He had not opened the book.
Voldemort was becoming increasingly irked as the week went forward. The first few nights, he had understood; his boy was not foolish and only someone foolish would open something of his at a safe house designed and warded by Dumbledore.
This, however, he did not understand. They had been back at Godric Hallow for two nights and three afternoons and still Dubhán had not opened the book.
"Give me one of the Aurors," he shouted at someone - anyone who was around to hear. Someone heard, called back, 'Yes, My Lord' and scurried off. If the boy were here, he would have handled that in a much more dignified manner, but if the boy were here he wouldn't be feeling this...impatience.
He hardly looked at the Auror. He did not ask his name. He was just one of the few that they kept around to serve purposes like this. He made him scream, but not for the pleasure; it was simply a by-product of the bruises and marks he intended to send this man back with. Finally, he was a breath away from death. He branded him with the Dark Mark.

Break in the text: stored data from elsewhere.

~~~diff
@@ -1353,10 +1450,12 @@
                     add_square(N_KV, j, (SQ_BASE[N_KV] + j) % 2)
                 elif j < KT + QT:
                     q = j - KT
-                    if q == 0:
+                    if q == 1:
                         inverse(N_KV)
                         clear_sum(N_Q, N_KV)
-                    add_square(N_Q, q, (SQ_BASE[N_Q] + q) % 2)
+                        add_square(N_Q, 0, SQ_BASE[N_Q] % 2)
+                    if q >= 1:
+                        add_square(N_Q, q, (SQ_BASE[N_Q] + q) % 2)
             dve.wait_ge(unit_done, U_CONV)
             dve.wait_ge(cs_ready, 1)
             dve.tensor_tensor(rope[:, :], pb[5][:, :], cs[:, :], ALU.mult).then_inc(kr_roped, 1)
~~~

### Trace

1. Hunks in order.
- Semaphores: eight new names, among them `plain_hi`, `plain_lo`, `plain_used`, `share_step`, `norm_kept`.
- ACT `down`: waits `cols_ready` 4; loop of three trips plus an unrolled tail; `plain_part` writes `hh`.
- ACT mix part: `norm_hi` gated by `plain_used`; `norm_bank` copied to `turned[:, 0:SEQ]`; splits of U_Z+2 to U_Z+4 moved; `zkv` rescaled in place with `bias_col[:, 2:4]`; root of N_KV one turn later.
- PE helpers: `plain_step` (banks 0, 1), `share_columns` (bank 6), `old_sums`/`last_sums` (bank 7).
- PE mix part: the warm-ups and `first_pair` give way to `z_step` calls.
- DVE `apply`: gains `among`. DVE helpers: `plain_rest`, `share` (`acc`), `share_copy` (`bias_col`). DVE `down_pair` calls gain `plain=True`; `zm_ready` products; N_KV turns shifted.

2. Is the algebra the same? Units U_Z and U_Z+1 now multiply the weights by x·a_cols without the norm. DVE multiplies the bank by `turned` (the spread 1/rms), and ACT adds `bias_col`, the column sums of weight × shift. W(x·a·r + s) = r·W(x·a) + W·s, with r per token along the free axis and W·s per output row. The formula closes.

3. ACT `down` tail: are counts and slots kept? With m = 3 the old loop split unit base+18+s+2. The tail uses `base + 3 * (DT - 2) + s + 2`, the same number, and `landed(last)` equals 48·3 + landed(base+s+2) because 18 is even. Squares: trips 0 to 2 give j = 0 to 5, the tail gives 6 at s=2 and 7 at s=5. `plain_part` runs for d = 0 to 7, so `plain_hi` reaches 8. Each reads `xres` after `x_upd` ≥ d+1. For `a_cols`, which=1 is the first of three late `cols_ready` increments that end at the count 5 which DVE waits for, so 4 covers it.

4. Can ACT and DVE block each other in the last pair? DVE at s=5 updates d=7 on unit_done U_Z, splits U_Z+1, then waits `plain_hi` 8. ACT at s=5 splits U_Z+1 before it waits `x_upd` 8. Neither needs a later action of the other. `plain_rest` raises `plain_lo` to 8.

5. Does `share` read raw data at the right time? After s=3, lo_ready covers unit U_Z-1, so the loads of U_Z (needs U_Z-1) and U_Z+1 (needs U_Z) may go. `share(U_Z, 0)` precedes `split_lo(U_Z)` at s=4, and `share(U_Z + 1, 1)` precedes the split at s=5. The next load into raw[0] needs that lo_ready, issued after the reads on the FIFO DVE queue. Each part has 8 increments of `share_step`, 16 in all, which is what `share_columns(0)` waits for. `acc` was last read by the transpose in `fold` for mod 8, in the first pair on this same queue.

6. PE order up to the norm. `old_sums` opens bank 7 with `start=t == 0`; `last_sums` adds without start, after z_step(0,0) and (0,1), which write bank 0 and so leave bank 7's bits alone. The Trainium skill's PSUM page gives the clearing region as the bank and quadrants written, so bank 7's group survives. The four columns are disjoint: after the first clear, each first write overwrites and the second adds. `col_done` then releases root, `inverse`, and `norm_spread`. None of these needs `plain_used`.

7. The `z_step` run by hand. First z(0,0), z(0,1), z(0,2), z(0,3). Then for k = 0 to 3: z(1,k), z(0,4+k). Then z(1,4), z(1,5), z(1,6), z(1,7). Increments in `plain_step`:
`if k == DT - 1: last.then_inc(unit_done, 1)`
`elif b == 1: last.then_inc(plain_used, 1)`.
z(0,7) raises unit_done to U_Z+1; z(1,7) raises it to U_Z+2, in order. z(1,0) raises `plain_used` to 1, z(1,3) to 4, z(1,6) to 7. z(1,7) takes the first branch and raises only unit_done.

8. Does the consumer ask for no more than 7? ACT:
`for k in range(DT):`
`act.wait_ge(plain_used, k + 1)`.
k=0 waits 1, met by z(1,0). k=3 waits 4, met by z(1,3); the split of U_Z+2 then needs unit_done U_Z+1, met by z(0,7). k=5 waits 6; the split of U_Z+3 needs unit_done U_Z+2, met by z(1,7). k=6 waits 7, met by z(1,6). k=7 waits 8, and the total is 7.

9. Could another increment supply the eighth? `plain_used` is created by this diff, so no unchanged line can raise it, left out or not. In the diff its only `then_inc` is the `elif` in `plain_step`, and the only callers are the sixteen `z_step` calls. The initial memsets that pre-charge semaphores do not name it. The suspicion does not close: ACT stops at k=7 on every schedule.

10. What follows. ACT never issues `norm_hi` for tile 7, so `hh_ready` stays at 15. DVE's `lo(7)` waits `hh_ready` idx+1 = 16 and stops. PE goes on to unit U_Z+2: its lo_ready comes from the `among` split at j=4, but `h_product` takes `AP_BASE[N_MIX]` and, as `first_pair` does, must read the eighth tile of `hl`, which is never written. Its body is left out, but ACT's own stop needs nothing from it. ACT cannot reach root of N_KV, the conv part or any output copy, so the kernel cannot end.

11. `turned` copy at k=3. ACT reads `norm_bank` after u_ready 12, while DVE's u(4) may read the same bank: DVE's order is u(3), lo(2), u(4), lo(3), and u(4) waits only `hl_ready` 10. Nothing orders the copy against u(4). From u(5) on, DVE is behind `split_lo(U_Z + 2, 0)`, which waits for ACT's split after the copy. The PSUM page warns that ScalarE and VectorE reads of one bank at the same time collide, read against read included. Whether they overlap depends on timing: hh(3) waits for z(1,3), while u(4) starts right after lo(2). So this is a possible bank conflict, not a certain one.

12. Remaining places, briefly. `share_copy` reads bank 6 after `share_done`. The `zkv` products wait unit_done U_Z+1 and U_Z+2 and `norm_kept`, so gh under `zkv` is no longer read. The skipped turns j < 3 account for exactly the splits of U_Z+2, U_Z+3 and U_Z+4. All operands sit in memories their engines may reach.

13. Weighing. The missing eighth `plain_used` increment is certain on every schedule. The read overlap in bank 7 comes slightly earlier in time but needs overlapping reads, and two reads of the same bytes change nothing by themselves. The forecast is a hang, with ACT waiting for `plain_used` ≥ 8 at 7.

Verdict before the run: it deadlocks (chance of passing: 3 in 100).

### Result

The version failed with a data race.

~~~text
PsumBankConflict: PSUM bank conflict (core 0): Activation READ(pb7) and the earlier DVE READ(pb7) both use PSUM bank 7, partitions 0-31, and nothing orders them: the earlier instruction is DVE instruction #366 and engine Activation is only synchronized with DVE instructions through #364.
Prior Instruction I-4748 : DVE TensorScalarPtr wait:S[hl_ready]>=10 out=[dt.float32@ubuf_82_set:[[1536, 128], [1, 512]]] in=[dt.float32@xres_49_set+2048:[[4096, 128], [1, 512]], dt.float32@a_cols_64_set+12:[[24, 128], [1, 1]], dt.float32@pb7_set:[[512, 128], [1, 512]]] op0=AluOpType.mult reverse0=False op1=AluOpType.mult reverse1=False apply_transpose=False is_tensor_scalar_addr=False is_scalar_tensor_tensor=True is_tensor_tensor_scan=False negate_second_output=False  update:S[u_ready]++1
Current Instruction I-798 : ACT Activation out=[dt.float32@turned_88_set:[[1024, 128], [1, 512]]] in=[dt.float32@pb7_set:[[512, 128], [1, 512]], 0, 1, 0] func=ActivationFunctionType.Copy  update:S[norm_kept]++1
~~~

"Don't move him," he shouted as he walked away from the dead man. "Do not eat him," he hissed at Nagini. He had been spending much more time with the snake since the boy was not around.
He sat at his desk, withdrew his best quill, and settled down to write a note.
"This is only the beginning, Harry Potter. Return what is mine or I will keep returning what is yours."
He used a magical blade to hold it to the Auror's chest.
"Send him to the Ministry," he said dismissively. "Make it humiliating."
He would send him to the same place he had sent the boy. Let the newspapers miss that symbolism. Dubhán was his.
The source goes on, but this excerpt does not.